§ WORK TO COMPLETE
Extract all lines from the data beneath that include the word "reads".

Entries taken from a collection
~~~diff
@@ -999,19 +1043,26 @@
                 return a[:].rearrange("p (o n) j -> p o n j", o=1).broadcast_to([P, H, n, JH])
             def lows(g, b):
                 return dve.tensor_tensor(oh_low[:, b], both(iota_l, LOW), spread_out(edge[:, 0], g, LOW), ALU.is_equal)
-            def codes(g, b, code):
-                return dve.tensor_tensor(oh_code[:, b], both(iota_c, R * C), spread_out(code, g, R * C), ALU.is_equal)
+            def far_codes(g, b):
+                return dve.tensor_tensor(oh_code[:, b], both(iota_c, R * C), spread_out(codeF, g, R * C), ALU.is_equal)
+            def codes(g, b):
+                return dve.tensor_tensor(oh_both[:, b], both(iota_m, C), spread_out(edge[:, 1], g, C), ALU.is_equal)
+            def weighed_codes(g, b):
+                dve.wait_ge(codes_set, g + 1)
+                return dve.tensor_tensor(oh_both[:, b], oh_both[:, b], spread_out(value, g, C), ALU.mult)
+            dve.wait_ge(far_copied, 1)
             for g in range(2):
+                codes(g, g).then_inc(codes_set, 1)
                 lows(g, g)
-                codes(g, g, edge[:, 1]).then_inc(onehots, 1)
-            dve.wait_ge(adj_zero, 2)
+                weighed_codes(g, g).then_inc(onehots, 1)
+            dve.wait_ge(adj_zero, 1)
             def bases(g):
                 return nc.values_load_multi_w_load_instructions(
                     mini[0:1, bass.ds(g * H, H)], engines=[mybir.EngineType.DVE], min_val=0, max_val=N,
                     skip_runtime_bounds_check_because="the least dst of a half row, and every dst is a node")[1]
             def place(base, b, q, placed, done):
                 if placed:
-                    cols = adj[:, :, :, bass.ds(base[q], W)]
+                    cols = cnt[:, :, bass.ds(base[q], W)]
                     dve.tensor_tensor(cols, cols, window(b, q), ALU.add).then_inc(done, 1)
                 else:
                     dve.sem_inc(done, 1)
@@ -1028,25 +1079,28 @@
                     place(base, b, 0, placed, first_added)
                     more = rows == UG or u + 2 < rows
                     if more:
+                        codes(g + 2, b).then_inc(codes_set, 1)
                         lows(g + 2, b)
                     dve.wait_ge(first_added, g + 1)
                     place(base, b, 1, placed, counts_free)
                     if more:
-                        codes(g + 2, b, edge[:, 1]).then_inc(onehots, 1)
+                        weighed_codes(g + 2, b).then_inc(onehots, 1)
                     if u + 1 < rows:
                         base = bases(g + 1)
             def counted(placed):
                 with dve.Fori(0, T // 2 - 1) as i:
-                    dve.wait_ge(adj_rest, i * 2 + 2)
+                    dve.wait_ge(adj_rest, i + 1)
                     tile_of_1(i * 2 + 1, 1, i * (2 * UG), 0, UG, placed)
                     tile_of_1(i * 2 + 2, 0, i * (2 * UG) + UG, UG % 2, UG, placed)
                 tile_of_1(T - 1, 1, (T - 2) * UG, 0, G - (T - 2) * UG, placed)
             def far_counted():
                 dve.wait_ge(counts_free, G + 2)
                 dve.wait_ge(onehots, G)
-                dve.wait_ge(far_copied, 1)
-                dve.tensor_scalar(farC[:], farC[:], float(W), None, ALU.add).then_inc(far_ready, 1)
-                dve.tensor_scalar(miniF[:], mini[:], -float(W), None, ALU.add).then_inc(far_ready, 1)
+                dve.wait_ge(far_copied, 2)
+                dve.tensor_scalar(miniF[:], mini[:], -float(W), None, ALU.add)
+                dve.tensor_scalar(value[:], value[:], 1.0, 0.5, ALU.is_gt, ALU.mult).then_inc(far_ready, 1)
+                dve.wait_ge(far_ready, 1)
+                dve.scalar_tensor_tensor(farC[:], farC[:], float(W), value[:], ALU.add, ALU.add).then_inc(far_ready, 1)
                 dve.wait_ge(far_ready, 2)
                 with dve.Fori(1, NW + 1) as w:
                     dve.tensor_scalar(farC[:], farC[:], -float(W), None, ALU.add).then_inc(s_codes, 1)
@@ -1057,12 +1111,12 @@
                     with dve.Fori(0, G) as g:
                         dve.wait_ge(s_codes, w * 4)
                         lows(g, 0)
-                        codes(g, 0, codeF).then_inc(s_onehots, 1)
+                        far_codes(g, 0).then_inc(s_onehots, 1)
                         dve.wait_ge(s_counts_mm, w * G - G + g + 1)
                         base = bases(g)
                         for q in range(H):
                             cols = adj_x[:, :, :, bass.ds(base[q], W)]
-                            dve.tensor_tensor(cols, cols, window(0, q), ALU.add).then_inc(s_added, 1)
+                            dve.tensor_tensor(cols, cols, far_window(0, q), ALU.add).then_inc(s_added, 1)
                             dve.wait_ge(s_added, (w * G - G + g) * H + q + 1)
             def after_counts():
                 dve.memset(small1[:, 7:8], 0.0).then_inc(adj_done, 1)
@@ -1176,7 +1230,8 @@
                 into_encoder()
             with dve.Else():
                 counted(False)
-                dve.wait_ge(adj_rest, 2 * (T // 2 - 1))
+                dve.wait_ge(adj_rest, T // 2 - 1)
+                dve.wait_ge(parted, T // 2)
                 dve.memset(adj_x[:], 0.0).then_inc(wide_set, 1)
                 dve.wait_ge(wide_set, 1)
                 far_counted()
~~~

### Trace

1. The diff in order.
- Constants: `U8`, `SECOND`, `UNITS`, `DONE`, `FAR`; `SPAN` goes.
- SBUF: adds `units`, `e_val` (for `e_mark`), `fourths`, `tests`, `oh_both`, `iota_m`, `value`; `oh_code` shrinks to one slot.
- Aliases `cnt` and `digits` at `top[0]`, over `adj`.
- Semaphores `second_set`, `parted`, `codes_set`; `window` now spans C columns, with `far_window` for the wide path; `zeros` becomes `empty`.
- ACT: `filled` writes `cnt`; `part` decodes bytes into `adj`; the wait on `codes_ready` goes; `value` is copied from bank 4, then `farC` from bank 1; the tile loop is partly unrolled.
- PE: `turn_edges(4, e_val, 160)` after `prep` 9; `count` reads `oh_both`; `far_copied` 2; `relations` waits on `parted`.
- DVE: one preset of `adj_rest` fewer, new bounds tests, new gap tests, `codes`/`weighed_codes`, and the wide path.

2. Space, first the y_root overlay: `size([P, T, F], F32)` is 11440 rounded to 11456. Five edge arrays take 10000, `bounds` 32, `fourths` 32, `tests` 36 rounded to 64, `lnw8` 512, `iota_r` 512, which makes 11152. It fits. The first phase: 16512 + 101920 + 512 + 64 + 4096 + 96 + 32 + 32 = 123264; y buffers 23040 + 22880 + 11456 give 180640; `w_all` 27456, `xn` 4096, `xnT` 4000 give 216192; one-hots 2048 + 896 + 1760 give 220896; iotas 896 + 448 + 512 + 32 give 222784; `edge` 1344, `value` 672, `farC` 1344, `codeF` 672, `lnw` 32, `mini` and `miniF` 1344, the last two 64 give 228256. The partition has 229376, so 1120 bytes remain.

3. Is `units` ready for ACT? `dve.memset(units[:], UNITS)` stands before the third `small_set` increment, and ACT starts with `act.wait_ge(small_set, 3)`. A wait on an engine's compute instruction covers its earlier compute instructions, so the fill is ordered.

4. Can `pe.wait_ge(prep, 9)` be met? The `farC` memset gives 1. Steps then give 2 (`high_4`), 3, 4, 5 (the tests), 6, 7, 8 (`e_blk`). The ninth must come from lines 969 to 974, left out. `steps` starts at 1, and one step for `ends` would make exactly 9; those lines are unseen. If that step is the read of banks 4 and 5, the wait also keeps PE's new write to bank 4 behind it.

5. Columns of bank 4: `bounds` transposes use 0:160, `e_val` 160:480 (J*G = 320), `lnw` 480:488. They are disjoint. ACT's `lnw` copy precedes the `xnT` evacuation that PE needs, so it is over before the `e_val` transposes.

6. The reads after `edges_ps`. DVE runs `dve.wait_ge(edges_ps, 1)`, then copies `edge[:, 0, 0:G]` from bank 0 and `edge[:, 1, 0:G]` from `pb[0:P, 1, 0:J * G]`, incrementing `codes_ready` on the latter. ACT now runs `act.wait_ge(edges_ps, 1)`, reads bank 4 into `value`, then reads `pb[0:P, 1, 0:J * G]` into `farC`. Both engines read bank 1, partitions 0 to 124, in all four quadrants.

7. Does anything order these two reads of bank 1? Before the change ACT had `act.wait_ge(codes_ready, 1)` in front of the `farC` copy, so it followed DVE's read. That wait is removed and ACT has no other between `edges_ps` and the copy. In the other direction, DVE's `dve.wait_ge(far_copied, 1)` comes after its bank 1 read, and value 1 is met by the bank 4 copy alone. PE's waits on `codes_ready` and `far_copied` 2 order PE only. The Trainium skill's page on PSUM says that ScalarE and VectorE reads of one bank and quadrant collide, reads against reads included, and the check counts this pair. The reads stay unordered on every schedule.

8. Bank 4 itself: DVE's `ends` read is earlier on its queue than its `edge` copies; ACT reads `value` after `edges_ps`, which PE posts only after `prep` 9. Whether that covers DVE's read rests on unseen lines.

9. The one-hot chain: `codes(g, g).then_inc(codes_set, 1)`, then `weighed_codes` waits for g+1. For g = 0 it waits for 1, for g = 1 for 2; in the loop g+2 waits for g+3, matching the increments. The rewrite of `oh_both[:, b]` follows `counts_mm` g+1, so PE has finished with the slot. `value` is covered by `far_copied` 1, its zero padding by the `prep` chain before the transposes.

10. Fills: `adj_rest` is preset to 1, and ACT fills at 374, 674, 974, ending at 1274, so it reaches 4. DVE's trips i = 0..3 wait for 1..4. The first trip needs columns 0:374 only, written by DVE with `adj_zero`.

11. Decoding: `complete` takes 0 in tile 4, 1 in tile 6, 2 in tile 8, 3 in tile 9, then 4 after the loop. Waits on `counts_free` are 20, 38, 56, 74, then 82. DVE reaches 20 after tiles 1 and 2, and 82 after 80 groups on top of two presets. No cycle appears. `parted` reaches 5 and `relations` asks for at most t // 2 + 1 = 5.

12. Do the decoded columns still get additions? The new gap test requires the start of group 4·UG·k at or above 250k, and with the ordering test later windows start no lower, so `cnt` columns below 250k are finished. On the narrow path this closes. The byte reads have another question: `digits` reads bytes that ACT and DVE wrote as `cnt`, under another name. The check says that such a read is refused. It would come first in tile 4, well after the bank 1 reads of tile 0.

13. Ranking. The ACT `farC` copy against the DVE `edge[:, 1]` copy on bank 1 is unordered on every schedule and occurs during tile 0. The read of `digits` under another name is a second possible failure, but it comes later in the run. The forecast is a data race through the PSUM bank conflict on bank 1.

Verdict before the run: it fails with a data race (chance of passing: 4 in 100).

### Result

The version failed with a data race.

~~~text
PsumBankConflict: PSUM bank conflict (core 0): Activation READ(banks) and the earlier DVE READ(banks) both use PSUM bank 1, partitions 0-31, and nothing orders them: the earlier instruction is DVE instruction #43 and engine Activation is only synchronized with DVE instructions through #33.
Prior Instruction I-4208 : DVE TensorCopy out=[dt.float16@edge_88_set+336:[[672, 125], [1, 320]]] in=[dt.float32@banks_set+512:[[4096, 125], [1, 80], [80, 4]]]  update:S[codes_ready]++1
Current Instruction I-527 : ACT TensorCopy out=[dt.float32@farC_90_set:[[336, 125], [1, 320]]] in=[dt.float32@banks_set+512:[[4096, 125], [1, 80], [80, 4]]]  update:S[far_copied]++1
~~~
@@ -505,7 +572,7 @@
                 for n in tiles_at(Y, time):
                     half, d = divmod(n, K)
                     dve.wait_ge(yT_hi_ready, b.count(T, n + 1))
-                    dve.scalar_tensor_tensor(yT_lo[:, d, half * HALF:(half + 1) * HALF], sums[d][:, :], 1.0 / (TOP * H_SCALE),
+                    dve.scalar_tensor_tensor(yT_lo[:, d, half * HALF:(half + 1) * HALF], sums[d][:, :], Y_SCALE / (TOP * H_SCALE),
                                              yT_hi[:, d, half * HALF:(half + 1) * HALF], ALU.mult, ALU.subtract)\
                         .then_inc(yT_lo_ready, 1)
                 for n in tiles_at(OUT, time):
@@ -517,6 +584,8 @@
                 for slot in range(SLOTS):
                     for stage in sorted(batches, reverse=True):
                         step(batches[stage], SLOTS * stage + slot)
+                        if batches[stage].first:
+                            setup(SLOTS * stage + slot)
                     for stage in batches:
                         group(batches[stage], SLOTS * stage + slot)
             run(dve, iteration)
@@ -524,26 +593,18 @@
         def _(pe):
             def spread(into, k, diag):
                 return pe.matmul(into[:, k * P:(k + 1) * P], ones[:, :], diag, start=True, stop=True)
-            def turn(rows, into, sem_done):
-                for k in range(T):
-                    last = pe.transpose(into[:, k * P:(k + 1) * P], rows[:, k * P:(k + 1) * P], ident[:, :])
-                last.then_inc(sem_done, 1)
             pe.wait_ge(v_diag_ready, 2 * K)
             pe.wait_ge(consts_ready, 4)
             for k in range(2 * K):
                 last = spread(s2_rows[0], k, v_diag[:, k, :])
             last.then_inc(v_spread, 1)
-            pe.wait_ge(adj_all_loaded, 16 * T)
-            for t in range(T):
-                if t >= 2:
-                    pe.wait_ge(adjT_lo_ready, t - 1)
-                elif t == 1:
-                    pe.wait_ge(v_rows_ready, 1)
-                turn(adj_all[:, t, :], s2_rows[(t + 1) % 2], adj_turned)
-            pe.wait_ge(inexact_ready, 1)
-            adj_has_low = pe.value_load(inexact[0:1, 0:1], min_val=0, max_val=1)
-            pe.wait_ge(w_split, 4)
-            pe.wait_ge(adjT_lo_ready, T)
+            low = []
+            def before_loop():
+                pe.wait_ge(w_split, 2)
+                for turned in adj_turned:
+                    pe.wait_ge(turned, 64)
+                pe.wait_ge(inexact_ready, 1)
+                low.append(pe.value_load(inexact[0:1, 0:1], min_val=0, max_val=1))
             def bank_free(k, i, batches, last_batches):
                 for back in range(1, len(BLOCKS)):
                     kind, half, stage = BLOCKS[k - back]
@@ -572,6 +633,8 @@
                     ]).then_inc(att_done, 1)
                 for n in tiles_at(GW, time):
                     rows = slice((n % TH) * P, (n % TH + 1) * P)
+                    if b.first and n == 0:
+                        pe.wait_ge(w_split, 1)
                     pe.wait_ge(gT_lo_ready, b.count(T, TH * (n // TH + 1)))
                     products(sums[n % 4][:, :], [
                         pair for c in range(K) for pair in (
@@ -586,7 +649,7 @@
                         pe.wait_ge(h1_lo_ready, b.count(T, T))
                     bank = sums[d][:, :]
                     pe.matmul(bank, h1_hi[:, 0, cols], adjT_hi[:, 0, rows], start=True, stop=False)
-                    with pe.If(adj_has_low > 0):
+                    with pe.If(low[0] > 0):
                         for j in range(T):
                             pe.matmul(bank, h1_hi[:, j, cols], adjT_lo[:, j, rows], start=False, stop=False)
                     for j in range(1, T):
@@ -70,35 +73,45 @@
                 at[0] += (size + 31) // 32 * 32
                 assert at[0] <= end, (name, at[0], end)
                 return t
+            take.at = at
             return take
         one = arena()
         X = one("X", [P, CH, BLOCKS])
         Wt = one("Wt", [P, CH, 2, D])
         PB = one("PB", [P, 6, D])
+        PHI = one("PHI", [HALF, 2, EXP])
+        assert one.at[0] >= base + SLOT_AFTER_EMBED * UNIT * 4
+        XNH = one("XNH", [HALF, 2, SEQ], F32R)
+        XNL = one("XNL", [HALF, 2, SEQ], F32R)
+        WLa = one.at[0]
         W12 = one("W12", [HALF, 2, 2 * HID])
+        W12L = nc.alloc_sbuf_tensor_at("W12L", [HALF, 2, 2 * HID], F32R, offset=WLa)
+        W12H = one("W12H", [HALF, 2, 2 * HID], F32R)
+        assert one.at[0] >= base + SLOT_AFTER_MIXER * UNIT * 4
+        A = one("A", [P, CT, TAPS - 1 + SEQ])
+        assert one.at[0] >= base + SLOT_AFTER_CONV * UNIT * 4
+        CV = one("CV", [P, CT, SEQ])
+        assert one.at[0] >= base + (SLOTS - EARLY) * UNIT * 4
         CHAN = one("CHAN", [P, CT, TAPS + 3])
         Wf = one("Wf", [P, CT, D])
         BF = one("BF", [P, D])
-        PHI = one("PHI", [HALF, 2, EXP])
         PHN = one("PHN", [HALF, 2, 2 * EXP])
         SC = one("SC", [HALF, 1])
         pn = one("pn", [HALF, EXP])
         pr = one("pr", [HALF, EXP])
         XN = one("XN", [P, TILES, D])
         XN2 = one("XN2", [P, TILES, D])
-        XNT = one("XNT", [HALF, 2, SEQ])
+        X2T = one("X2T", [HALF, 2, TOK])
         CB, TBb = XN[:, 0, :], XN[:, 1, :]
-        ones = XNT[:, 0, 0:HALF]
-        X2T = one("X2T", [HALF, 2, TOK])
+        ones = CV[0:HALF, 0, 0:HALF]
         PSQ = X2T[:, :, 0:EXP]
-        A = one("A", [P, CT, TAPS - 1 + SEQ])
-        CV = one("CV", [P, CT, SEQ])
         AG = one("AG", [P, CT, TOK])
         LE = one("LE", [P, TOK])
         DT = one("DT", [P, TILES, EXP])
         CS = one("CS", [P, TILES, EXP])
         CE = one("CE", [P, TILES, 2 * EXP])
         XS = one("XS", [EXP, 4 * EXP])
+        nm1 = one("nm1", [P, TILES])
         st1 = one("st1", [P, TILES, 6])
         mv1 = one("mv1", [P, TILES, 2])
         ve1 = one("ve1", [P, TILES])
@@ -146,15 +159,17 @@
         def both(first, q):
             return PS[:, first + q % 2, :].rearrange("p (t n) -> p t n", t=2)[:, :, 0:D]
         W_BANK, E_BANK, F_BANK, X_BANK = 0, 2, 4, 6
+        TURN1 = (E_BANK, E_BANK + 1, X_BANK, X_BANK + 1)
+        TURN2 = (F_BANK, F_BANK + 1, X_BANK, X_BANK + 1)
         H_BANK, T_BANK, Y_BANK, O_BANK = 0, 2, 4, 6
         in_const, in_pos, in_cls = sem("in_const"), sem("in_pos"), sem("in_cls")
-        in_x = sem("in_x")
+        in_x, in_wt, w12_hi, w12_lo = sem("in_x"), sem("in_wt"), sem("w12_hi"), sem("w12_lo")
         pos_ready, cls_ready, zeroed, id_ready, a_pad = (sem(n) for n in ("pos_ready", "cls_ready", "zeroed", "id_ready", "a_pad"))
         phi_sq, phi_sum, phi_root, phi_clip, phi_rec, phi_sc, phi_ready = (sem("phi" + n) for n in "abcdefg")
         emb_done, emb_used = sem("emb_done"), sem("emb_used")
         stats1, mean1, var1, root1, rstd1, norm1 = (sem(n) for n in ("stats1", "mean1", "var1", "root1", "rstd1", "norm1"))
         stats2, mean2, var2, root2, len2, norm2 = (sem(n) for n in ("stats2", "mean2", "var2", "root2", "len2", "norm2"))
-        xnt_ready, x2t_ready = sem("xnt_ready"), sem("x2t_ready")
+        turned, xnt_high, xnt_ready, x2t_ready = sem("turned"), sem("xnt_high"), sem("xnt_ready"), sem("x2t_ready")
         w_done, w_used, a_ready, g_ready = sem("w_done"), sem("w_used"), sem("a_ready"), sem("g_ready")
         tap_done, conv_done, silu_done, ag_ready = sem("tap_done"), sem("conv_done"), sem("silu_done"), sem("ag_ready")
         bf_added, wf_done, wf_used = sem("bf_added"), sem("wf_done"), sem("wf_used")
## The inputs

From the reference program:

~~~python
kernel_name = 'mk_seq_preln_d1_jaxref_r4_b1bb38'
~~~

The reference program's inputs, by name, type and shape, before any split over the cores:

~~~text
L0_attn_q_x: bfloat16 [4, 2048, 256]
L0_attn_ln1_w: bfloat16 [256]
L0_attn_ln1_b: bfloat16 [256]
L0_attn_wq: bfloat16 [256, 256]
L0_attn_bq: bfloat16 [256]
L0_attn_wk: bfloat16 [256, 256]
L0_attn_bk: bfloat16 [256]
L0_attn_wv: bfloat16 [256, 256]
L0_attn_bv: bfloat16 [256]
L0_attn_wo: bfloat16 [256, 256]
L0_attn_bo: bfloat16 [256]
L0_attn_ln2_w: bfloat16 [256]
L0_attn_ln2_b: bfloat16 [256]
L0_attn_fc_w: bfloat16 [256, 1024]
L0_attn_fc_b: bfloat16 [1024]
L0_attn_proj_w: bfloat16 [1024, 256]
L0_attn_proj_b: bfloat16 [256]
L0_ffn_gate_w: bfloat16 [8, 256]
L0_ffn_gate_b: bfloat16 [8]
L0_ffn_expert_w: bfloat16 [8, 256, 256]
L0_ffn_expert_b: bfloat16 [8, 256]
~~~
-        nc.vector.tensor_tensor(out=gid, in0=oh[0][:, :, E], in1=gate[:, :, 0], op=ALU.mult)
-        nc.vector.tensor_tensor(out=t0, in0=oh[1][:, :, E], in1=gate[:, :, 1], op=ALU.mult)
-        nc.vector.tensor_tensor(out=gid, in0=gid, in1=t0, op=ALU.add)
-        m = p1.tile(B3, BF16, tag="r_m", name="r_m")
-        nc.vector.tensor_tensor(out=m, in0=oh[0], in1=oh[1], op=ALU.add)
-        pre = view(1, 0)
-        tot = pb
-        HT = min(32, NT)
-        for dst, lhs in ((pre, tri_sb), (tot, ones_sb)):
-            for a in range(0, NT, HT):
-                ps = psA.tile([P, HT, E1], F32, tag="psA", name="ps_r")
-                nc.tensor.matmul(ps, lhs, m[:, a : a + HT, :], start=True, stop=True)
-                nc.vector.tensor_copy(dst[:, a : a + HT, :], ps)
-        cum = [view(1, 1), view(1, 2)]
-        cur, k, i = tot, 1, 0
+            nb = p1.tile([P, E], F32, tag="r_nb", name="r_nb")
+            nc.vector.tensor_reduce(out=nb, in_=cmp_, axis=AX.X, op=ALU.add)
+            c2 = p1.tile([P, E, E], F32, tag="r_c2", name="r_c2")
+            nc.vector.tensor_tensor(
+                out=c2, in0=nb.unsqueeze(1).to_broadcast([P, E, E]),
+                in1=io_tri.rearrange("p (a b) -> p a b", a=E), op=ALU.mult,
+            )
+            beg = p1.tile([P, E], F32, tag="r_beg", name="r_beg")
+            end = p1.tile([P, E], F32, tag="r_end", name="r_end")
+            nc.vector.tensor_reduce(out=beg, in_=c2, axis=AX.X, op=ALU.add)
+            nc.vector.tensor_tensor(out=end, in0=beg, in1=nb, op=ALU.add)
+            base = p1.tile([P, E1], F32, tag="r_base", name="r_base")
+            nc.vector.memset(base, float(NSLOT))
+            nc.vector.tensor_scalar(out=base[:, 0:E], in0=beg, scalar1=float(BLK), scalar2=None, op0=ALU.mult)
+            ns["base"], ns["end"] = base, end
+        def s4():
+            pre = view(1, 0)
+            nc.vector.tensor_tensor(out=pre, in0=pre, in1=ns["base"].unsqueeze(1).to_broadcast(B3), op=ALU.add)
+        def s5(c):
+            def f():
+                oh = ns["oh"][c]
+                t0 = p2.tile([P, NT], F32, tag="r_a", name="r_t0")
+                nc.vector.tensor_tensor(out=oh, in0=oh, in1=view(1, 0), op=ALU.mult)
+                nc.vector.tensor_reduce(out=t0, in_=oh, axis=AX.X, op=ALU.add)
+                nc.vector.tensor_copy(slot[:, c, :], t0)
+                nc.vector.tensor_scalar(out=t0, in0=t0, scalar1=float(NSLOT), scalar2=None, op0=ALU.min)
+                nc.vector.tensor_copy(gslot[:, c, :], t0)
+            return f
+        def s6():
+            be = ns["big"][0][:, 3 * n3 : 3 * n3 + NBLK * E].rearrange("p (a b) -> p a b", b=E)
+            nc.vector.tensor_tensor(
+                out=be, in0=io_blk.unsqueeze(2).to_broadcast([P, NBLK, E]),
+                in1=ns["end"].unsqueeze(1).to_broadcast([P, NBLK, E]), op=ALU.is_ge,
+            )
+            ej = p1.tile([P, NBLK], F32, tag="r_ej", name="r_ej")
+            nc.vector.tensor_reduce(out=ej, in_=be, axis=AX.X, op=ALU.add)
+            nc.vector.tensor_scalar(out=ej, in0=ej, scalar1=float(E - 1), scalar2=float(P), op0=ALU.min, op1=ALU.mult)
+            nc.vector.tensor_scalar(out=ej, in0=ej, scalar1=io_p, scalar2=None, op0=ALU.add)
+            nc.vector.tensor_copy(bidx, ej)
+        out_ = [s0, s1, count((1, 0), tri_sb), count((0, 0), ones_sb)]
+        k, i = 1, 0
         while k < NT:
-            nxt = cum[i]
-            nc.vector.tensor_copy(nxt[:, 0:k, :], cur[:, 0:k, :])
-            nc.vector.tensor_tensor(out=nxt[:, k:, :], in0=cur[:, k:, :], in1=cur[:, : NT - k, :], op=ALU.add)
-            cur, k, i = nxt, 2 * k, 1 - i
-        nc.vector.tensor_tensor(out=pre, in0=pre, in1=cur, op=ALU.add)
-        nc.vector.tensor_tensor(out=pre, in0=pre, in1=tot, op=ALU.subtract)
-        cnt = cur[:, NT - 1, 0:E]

§ EXERCISE RESPONSE
- PE: `turn_edges(4, e_val, 160)` after `prep` 9; `count` reads `oh_both`; `far_copied` 2; `relations` waits on `parted`.
6. The reads after `edges_ps`. DVE runs `dve.wait_ge(edges_ps, 1)`, then copies `edge[:, 0, 0:G]` from bank 0 and `edge[:, 1, 0:G]` from `pb[0:P, 1, 0:J * G]`, incrementing `codes_ready` on the latter. ACT now runs `act.wait_ge(edges_ps, 1)`, reads bank 4 into `value`, then reads `pb[0:P, 1, 0:J * G]` into `farC`. Both engines read bank 1, partitions 0 to 124, in all four quadrants.
7. Does anything order these two reads of bank 1? Before the change ACT had `act.wait_ge(codes_ready, 1)` in front of the `farC` copy, so it followed DVE's read. That wait is removed and ACT has no other between `edges_ps` and the copy. In the other direction, DVE's `dve.wait_ge(far_copied, 1)` comes after its bank 1 read, and value 1 is met by the bank 4 copy alone. PE's waits on `codes_ready` and `far_copied` 2 order PE only. The Trainium skill's page on PSUM says that ScalarE and VectorE reads of one bank and quadrant collide, reads against reads included, and the check counts this pair. The reads stay unordered on every schedule.
8. Bank 4 itself: DVE's `ends` read is earlier on its queue than its `edge` copies; ACT reads `value` after `edges_ps`, which PE posts only after `prep` 9. Whether that covers DVE's read rests on unseen lines.
12. Do the decoded columns still get additions? The new gap test requires the start of group 4·UG·k at or above 250k, and with the ordering test later windows start no lower, so `cnt` columns below 250k are finished. On the narrow path this closes. The byte reads have another question: `digits` reads bytes that ACT and DVE wrote as `cnt`, under another name. The check says that such a read is refused. It would come first in tile 4, well after the bank 1 reads of tile 0.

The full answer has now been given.